4. The Applicants also affirmed their willingness to deposit the entire decretal sum in a joint interest earning account during the pendency of the appeal, as security for the performance of the decree in the event that the appeal fails. The Applicants assert that they have moved timeously in making the present application.
5. Through a Replying Affidavit and oral submissions, the Respondents opposed the Motion pointing to the delay in concluding the suit, and contending that further delay will prejudice them by withholding the judgment sum. The Respondents dispute the allegation that they do not have the capacity to pay back the decretal sum if paid to them in the event of the appeal succeeding. They challenge the Applicants’ failure to prove this claim. The Respondents assert that they maintain bank accounts with the Applicants that hold substantial sums of money.
6. I have considered the material placed before me and the uncontested background to the application. The requirement under Order 42 Rule 6 (2) of the Civil Procedure Rules is that an applicant satisfies the court that:
“a) …substantial loss may result to the applicant unless the order (for stay) is made and that the application has been made without unreasonable delay; and
b) such security as the court orders for the due performance of such decree or order as may ultimately be binding on him has been given by the applicant.”
7. Both limbs of Order 42 Rule 6 (2) of the Civil Procedure Rules are essential so that an applicant who demonstrates, for instance, ability and readiness to deposit the decretal sum, while not establishing likelihood of substantial loss cannot hope to succeed in an application for stay of execution pending appeal.
8. In the Court of Appeal decision in Kenya Shell Ltd -Vs- Benjamin Karuga Kibiru and Another (1986) eKLR Platt Ag Judge observed inter alia;-
“…the test would be whether the appeal would be rendered nugatory, unless payment of the decretal were stayed.
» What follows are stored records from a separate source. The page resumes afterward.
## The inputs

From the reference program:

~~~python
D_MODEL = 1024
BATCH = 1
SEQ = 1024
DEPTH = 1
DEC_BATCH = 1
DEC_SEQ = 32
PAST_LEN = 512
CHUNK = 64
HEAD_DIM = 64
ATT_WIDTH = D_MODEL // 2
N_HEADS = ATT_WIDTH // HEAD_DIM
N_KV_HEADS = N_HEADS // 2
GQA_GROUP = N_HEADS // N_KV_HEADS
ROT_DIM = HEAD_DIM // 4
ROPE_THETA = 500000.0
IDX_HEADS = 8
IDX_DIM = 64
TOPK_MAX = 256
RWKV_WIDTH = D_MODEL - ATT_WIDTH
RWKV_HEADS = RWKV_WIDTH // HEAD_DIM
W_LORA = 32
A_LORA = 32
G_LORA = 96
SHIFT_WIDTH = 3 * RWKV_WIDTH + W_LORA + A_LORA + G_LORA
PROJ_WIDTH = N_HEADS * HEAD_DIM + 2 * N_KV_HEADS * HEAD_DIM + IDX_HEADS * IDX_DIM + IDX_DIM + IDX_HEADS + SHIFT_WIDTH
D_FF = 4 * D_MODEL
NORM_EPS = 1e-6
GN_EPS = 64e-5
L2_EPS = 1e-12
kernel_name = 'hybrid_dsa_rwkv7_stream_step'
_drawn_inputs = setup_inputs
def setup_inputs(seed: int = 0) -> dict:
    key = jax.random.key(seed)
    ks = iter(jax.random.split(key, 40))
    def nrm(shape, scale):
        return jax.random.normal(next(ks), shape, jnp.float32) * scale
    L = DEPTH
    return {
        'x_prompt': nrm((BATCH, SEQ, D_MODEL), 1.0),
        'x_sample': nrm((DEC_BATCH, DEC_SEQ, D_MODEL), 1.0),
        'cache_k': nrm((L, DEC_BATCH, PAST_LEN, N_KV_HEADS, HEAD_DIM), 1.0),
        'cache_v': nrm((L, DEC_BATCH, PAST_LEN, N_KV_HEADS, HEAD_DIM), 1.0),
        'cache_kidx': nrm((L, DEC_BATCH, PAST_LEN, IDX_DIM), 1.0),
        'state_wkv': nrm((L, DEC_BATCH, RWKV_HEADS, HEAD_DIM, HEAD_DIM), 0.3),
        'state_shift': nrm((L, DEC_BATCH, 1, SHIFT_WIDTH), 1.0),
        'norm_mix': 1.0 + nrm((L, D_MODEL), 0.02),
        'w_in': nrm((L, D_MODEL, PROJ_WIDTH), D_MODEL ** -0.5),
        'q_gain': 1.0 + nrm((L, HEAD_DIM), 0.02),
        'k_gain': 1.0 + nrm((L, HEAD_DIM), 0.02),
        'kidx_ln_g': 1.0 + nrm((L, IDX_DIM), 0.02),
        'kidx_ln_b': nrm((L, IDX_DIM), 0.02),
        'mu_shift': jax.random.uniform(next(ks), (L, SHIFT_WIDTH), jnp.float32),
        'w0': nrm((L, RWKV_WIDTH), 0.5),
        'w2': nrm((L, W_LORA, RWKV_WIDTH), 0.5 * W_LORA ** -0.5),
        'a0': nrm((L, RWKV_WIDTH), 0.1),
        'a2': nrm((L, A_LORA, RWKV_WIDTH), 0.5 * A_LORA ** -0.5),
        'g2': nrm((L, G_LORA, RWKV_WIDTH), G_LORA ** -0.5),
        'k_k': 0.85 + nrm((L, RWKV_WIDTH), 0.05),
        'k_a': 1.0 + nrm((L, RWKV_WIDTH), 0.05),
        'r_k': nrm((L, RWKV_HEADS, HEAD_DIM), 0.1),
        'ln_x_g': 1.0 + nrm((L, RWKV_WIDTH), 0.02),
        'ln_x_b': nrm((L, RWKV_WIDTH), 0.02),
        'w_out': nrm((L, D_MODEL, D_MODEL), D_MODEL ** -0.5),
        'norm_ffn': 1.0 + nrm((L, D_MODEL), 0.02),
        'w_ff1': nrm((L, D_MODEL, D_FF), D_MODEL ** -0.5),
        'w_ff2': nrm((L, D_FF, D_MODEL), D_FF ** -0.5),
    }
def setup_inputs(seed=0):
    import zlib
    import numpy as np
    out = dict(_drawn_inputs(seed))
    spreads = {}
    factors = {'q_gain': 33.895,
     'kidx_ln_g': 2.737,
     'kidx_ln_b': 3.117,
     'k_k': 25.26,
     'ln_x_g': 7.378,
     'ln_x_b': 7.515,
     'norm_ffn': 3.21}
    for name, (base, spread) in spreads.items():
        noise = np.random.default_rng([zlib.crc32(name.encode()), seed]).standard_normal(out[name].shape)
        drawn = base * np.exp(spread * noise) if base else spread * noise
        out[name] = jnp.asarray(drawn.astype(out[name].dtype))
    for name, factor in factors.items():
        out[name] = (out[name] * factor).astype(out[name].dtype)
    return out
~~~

It is not normal in money decrees for the appeal to be rendered nugatory, if payment is made. The affidavit in support has not set out any information to show that the appeal will be rendered nugatory……no reasons given why the appeal will be rendered nugatory. The court inquired into the Respondent’s circumstances but the information that was forthcoming did not confirm the applicant’s misgivings.
It is usually a good rule to see if Order XLI Rule 4 of the Civil Procedure rules can be substantiated. If there is no evidence of substantial loss to the Applicant, it would be a rare case when an appeal would be rendered nugatory by some other event. Substantial loss in its various forms is the cornerstone of both jurisdictions for granting a stay. That is what has to be prevented. Therefore, without this evidence, it is difficult to see why the Respondents should be kept out of their money.”
9. The present Applicants have deponed in the supporting affidavit that their intended appeal in the Court of Appeal has high chances of success (paragraph 6) and affirmed the Applicants’ willingness to deposit the decretal sum as security (paragraph 7). However, with regard to substantial loss, paragraph 8 merely states:
“THAT considering the substantial sum in the decretal amount, the Appellant/Applicant believes the Respondent will not be able to repay such amounts if paid out, in the event the appeal is successful and as such the Applicant will have suffered substantial loss.”
10. Responding to this deposition, the Respondents deponed at paragraph 10 of the Replying Affidavit as follows:
“THAT it’s not true that we shall not be able to repay the large amount in case the appeal is to succeed. Our record with the defendant (Applicant) as at 2008 to date our accounts with the defendant/applicant are healthy having about 5 million a fact within the defendant’s/applicant’s knowledge which they conveniently wish to ignore to defeat the judgment.” sic
11. The affidavit goes on to emphasise the applicants’ failure to demonstrate that the Respondent is a “man of straw.” It is significant that the suit between the parties in the High Court arose from a contractual relationship between the Applicant as a banker and the Respondent as a customer holding several accounts in the Applicant bank. The suit was occasioned by the withdrawal of funds from the said accounts without due authorization by the Respondents. There is no evidence by the Applicants that the Respondents’ said accounts are dormant or no longer hold monies even though such evidence would naturally be in the Applicant’s custody.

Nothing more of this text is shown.